Time is a key component of any narrative, but it’s rarely such an important feature of lyric poems. This poem does tell a simple narrative: the speaker arrives at “the Drug and Alcohol Intake on / Fillmore” for a substance abuse test. But the poem seems more interested in conveying the galaxies of anxiety spiraling through the speaker’s mind at any given moment. What should be a simple victory, finding a parking spot, becomes an imagined scenario that devolves into self-loathing: “Getting / sideswiped, a nightmare you can’t add. Smart people pass this / up. They don’t take the bad spots.” And, per the poem’s timestamps, the speaker’s descent into an imaginary worst-case scenario happens in just 30 seconds.

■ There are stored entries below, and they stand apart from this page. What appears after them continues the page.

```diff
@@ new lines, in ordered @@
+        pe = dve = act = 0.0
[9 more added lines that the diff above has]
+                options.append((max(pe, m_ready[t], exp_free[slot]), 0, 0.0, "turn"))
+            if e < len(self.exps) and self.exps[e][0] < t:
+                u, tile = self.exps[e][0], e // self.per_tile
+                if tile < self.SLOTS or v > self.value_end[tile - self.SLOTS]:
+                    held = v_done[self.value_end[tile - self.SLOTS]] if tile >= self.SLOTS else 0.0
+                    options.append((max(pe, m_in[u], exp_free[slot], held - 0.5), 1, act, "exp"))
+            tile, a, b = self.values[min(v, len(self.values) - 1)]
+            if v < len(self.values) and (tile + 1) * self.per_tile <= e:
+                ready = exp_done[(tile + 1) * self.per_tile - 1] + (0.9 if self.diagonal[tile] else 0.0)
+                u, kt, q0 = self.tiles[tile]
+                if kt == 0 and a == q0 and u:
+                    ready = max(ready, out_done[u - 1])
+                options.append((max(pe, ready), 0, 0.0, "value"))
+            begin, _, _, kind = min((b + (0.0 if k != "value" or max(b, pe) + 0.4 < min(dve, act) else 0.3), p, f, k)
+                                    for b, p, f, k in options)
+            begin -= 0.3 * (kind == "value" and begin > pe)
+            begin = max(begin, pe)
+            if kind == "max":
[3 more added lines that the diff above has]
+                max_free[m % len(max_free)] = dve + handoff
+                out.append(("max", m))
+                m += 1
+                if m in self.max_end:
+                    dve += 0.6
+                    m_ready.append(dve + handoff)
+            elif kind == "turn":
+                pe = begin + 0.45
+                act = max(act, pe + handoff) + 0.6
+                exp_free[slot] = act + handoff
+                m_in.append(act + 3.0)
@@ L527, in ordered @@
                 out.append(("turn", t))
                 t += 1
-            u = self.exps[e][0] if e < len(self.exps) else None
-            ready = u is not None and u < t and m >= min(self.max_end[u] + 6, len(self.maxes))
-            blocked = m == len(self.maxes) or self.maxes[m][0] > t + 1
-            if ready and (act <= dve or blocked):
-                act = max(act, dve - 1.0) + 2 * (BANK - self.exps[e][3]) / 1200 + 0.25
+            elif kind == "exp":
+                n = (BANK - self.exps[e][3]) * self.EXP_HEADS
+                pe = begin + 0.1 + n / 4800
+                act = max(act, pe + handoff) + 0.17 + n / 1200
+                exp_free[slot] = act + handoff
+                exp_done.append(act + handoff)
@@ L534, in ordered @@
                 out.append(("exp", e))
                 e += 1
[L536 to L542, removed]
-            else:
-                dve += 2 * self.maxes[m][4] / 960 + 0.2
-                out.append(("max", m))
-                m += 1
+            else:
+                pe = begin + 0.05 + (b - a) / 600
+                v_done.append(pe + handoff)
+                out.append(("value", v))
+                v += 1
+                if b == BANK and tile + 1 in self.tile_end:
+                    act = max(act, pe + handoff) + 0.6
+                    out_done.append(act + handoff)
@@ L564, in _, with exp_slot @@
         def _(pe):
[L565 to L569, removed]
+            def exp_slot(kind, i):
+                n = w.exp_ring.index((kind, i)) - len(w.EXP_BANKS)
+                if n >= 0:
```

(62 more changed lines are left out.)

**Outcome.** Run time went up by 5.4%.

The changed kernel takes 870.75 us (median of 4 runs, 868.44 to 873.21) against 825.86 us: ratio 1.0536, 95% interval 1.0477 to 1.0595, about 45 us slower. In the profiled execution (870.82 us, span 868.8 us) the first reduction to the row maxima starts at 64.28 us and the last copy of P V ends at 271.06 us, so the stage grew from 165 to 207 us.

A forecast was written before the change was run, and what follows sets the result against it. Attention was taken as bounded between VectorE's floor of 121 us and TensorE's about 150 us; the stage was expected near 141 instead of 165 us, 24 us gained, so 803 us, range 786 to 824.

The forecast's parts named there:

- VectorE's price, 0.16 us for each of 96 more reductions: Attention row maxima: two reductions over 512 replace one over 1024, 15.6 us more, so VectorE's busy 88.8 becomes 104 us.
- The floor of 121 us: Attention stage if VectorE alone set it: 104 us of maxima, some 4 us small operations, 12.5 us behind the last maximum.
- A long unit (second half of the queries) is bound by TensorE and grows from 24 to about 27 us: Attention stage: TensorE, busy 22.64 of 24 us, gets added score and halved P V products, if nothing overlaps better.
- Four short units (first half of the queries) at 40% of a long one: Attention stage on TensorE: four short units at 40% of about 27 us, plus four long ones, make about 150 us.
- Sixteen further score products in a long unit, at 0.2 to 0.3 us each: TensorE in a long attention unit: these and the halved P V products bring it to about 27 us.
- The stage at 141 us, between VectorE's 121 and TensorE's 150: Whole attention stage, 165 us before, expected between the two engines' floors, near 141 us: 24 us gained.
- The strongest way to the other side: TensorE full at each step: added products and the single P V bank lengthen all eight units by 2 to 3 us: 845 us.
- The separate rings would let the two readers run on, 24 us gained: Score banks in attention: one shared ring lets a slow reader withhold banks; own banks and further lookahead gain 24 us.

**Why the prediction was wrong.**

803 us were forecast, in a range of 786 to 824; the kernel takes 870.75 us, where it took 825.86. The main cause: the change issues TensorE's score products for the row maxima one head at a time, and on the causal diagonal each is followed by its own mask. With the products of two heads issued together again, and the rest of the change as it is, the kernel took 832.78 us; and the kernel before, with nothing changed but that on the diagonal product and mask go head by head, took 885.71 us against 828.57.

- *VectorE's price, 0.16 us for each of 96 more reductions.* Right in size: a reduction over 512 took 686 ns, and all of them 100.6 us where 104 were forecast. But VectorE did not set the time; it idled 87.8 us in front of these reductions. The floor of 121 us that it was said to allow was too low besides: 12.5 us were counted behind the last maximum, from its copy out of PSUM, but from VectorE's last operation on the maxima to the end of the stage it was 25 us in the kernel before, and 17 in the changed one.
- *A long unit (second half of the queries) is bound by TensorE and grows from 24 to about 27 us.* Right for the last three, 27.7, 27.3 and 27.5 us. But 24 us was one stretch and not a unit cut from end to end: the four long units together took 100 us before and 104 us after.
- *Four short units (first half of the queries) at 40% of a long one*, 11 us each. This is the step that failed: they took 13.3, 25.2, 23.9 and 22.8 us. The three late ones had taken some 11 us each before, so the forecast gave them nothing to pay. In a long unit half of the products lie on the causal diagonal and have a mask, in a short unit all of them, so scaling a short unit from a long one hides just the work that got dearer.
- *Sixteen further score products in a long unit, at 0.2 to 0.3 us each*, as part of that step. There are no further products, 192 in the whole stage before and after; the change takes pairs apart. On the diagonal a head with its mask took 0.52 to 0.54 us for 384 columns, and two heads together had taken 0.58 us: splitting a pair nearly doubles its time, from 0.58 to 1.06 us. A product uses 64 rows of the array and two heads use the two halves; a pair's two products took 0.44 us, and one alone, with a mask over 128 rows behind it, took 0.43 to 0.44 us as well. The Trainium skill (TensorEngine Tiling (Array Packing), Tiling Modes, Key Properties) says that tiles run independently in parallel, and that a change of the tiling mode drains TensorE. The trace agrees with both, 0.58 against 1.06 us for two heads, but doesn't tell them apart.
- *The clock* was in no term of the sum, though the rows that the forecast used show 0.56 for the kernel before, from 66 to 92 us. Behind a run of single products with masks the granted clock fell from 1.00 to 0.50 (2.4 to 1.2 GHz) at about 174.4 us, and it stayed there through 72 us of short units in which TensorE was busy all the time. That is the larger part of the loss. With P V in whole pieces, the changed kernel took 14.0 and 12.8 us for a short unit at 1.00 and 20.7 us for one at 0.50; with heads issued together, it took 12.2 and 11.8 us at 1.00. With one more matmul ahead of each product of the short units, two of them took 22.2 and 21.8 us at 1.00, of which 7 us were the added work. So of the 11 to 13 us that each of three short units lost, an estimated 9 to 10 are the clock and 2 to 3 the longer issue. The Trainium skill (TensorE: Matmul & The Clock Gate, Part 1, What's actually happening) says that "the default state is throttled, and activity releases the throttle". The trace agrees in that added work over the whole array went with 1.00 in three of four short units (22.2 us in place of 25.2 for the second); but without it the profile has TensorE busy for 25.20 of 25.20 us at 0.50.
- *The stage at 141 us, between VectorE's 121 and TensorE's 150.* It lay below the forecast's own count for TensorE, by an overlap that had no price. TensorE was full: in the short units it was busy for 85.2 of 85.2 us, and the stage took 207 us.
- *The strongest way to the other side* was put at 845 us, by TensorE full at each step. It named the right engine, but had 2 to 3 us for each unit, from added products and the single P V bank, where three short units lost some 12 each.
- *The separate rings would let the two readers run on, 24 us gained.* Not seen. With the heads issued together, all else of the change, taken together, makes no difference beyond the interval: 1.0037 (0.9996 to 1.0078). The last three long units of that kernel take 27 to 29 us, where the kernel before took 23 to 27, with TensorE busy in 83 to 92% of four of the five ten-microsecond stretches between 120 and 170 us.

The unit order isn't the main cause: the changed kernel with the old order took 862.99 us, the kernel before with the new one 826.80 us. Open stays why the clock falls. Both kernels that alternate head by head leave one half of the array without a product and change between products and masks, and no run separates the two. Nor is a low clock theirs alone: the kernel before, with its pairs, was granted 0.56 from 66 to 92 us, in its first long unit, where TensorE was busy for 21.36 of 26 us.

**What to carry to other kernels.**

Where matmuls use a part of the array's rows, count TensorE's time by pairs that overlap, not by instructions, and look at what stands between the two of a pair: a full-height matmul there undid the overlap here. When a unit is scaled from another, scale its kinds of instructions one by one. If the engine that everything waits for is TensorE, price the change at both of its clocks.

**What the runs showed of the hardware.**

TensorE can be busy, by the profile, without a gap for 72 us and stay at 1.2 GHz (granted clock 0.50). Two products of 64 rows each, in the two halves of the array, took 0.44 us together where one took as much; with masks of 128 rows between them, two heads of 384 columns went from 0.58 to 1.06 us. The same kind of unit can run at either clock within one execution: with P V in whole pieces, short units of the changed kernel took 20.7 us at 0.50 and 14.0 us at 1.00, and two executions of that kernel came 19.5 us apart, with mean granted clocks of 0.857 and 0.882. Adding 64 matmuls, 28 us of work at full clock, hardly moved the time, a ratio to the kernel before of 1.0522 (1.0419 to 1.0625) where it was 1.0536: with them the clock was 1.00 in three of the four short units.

Even beyond the poem’s structure, time is an essential part of the speaker’s perspective. The speaker’s initial celebration is caused by her arrival “12 minutes earlier than your 15-minute-early / goal.” Part of her pre-screening for the test involves recalling “the last 30 days, how many without a drink? It’s / been almost a year.” And as she leaves the facility, she notes a man’s slowed respiration (and her own abnormal sleeping patterns): “You mime his breaths. Every 11 seconds. You haven’t slept in / days.” As these moments rack up, we begin to understand the poem’s timeline-like structure is an extension of the speaker’s fixation on the passage of time, chiefly on the ways that it can signal health or disease. The structure has not been imposed on the poem. Instead time, rendered explicitly, is the only way this speaker can make us understand the toll of her frantic mind. The costs of the speaker’s anxieties, at least as far as this poem is concerned, may remain largely unseen. She gives urine or blood to the lab, but she also gives up something irreplaceable—time. And just like with bodily fluids, each time you relinquish a bit of time, you surrender a “piece of you.”